私に薬物の類は効力を発揮しないけど、空腹は紛れる。

 

別に初めてって訳じゃない。罪のない人間を殺す事は。戦ってる時も言い聞かせていたけど、今更善人面はしない。それでもストレスはかかる。人柱力のバックボーンを聞かされた事で余計にそう思う。

 

あの人が住んでる気配の無い岩壁地帯。

 

きっとハンさんは好きで彼処に住んでた訳じゃないんだろう。きっと、人柱力で嫌われて追いやられたんだろう。

 

実際、取り返しに来ていた土影も仲間を助ける為ではなく、兵器を盗まれたから取り返しに来てた感じだ。

 

仕切りに人柱力と連呼していたことがその証だろう。
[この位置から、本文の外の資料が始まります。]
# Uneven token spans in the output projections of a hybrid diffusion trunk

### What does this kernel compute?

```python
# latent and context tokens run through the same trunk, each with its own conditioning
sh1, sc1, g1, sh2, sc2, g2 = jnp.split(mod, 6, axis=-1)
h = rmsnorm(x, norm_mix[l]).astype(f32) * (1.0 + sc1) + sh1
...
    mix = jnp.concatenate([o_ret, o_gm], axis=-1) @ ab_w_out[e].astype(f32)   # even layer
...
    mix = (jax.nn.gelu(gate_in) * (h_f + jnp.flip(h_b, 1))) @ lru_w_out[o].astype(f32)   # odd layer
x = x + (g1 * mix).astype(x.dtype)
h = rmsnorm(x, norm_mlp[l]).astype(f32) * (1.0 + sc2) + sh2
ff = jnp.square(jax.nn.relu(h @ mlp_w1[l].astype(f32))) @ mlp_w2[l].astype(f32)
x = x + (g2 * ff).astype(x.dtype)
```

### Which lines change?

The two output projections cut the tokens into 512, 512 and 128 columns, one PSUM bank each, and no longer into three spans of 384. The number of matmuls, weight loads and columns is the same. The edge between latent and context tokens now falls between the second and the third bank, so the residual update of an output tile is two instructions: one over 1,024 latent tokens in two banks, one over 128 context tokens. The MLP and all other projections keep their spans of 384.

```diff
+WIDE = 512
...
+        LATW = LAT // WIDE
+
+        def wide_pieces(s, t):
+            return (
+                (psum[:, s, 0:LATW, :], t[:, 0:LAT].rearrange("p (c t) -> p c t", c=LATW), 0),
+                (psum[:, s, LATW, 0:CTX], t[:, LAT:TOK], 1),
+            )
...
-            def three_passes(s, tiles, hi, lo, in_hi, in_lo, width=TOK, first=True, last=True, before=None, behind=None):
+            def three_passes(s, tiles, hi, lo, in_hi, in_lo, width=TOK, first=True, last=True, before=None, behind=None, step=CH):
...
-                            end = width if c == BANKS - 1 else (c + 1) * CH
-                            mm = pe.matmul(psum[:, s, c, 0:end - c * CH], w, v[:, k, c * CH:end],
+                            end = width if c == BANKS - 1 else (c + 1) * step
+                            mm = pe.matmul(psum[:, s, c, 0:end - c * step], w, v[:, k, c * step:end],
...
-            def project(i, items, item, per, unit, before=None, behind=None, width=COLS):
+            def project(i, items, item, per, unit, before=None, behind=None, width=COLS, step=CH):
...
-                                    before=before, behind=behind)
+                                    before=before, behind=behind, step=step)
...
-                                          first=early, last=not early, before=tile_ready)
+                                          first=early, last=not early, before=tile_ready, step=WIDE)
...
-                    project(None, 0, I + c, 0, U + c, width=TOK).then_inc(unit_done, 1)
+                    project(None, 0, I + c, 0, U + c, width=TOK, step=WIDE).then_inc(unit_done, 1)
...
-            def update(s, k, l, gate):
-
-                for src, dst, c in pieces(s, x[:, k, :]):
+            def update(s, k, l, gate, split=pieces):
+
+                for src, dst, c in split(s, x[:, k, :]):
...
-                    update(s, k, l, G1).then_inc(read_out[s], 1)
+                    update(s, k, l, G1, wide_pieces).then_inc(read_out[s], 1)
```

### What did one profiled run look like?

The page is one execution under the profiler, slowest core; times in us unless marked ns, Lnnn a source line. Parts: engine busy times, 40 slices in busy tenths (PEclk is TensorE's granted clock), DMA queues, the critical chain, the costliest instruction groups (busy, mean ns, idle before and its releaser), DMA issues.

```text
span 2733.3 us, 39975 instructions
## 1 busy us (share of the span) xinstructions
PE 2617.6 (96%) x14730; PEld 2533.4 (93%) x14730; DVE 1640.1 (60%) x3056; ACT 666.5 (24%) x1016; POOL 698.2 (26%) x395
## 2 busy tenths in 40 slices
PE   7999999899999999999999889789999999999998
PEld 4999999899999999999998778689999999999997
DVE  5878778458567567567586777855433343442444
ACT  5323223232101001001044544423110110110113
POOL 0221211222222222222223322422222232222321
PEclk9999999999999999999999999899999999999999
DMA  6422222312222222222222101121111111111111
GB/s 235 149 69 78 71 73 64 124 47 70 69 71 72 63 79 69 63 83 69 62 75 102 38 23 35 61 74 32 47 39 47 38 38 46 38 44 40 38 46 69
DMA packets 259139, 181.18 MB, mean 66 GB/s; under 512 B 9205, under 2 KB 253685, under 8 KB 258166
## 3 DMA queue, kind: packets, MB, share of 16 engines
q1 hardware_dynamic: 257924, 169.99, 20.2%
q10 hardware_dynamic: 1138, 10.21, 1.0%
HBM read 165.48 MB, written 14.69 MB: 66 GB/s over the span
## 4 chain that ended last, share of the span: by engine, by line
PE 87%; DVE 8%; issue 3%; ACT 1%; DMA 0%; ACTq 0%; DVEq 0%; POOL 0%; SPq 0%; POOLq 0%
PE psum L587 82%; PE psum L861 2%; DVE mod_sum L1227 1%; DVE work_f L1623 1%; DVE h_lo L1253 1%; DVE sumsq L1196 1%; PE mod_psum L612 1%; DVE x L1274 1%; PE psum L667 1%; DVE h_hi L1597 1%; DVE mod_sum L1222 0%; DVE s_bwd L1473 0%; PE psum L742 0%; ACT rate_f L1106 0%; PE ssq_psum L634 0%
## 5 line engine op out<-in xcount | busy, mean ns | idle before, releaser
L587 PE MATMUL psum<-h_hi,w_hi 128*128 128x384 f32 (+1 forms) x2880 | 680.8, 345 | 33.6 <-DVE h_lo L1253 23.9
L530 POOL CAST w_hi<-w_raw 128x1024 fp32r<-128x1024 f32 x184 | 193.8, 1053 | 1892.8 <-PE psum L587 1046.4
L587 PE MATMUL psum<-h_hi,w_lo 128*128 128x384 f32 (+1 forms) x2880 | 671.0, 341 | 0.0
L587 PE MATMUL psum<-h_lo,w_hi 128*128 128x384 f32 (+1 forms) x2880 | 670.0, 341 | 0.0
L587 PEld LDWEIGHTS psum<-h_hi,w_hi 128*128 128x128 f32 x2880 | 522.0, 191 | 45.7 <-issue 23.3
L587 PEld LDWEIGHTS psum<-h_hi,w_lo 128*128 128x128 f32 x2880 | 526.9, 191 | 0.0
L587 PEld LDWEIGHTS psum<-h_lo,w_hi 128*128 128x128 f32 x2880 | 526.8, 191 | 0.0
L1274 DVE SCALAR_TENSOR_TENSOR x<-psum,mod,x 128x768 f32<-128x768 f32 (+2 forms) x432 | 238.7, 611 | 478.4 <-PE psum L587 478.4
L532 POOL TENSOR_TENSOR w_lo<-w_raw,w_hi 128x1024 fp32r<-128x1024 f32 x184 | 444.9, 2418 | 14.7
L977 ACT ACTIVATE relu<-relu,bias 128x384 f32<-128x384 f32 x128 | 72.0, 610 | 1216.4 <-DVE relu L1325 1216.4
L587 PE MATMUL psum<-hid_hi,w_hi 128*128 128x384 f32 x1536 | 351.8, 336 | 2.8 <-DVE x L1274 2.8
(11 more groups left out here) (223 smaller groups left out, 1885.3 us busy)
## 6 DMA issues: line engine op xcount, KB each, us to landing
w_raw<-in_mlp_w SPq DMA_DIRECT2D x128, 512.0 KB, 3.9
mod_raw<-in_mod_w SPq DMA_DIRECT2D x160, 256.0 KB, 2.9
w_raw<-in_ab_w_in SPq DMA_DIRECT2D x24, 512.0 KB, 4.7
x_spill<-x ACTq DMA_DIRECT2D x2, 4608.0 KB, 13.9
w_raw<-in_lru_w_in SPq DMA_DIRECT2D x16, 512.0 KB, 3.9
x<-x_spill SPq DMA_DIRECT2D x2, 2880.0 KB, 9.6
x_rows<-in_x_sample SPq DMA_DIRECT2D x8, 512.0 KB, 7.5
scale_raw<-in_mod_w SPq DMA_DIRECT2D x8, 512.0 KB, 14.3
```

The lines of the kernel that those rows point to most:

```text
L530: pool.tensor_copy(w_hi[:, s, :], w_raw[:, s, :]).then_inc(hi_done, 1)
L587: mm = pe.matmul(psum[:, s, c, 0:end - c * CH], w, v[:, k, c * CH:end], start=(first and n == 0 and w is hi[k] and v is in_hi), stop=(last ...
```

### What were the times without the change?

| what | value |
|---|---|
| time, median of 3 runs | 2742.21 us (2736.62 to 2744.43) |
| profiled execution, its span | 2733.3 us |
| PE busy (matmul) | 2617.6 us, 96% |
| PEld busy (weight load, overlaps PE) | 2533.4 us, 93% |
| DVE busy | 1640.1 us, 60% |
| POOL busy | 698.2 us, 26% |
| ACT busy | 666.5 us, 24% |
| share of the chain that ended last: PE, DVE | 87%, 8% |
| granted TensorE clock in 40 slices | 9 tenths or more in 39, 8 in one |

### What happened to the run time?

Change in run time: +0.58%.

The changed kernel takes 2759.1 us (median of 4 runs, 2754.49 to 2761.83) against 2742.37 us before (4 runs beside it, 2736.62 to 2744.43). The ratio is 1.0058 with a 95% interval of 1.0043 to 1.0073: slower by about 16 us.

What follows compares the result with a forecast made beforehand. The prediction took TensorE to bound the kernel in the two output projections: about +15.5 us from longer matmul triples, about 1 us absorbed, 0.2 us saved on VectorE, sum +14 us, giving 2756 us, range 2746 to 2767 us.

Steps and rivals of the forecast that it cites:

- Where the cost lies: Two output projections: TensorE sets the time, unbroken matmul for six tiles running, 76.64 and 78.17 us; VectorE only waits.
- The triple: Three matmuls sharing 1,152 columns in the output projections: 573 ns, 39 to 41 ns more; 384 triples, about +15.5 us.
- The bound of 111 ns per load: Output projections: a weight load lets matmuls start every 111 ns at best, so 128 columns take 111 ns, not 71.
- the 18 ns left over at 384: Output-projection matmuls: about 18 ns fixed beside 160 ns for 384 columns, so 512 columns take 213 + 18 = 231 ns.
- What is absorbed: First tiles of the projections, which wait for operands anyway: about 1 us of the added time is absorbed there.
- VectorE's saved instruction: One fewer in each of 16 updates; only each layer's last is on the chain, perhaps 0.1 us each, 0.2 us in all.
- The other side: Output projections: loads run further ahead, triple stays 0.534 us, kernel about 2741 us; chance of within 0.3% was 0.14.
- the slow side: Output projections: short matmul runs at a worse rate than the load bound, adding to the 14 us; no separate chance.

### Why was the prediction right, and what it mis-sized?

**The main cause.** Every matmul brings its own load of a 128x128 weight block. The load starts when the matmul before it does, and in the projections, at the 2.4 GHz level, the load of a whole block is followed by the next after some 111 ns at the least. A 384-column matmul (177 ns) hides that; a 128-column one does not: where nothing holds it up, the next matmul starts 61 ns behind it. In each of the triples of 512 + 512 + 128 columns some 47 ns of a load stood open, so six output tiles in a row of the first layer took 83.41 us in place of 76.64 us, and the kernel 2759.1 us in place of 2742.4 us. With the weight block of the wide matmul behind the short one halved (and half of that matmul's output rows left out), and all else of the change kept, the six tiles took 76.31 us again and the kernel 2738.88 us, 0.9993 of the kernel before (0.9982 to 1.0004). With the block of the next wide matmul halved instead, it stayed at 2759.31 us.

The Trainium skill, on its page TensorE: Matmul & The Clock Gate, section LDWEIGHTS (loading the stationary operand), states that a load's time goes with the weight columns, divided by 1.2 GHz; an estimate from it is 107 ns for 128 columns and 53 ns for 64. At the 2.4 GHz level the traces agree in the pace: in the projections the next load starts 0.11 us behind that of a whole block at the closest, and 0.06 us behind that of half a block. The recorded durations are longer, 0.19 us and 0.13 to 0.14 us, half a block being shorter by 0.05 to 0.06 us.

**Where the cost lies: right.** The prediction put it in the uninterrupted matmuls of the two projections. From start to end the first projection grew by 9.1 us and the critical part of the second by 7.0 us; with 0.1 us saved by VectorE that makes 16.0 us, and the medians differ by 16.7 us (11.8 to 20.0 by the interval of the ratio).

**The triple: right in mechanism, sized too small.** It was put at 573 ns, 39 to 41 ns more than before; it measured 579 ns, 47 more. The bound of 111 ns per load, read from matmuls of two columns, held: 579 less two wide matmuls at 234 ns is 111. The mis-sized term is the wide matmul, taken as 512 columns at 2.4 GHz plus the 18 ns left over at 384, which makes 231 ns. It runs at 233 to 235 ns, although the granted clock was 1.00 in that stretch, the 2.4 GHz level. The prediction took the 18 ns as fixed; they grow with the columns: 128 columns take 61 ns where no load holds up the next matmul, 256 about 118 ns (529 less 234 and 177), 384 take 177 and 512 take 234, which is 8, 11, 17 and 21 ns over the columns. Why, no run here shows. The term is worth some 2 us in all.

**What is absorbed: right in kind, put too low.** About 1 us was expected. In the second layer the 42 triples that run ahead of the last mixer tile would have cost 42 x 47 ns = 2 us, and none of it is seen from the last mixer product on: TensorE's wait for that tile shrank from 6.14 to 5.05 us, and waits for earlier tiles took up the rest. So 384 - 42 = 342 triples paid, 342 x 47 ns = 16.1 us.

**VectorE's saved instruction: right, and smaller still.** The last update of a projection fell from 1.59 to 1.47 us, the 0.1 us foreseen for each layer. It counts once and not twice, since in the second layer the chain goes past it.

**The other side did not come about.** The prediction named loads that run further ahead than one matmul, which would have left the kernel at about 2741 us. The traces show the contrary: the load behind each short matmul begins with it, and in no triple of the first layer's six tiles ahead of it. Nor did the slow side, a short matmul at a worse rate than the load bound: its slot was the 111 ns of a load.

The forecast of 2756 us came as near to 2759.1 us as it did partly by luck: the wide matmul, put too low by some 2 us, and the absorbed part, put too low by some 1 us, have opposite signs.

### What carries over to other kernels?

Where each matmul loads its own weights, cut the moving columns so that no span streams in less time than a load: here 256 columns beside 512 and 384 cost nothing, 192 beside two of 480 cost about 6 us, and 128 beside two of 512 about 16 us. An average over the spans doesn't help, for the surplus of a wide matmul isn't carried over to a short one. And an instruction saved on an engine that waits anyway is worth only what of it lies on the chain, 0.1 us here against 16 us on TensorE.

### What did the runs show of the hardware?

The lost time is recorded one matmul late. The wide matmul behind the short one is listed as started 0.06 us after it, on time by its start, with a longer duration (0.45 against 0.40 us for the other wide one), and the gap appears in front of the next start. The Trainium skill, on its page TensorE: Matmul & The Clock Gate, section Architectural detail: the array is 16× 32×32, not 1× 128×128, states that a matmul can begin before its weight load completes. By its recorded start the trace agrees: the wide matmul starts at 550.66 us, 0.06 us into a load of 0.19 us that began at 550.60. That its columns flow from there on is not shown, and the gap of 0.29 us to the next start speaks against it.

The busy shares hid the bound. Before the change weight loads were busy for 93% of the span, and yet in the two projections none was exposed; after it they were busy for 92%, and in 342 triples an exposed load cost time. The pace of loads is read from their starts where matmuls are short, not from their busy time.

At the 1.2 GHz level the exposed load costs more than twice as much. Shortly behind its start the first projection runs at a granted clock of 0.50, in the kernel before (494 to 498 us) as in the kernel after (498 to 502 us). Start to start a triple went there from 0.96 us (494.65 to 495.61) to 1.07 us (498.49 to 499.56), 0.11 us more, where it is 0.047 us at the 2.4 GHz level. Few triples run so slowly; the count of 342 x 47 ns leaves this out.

仲間と…同じ人間だと思っていたなら、そんな物みたいな呼び方じゃなくて、ちゃんと「ハン」と呼んでいたに違いない。

 

里から嫌われる事は何も他人事ではない。私もこの血継限界によって霧隠れで迫害を受けたのだから……。

 

出会い方が違えば、理解し合えたかもしれない。

 

そう思わずにはいられない。

 

平和な世界を目指すにも、過程での犠牲がどうしても付いてくるのは、何とも皮肉な物だ。

 

本当に現実は残酷だ。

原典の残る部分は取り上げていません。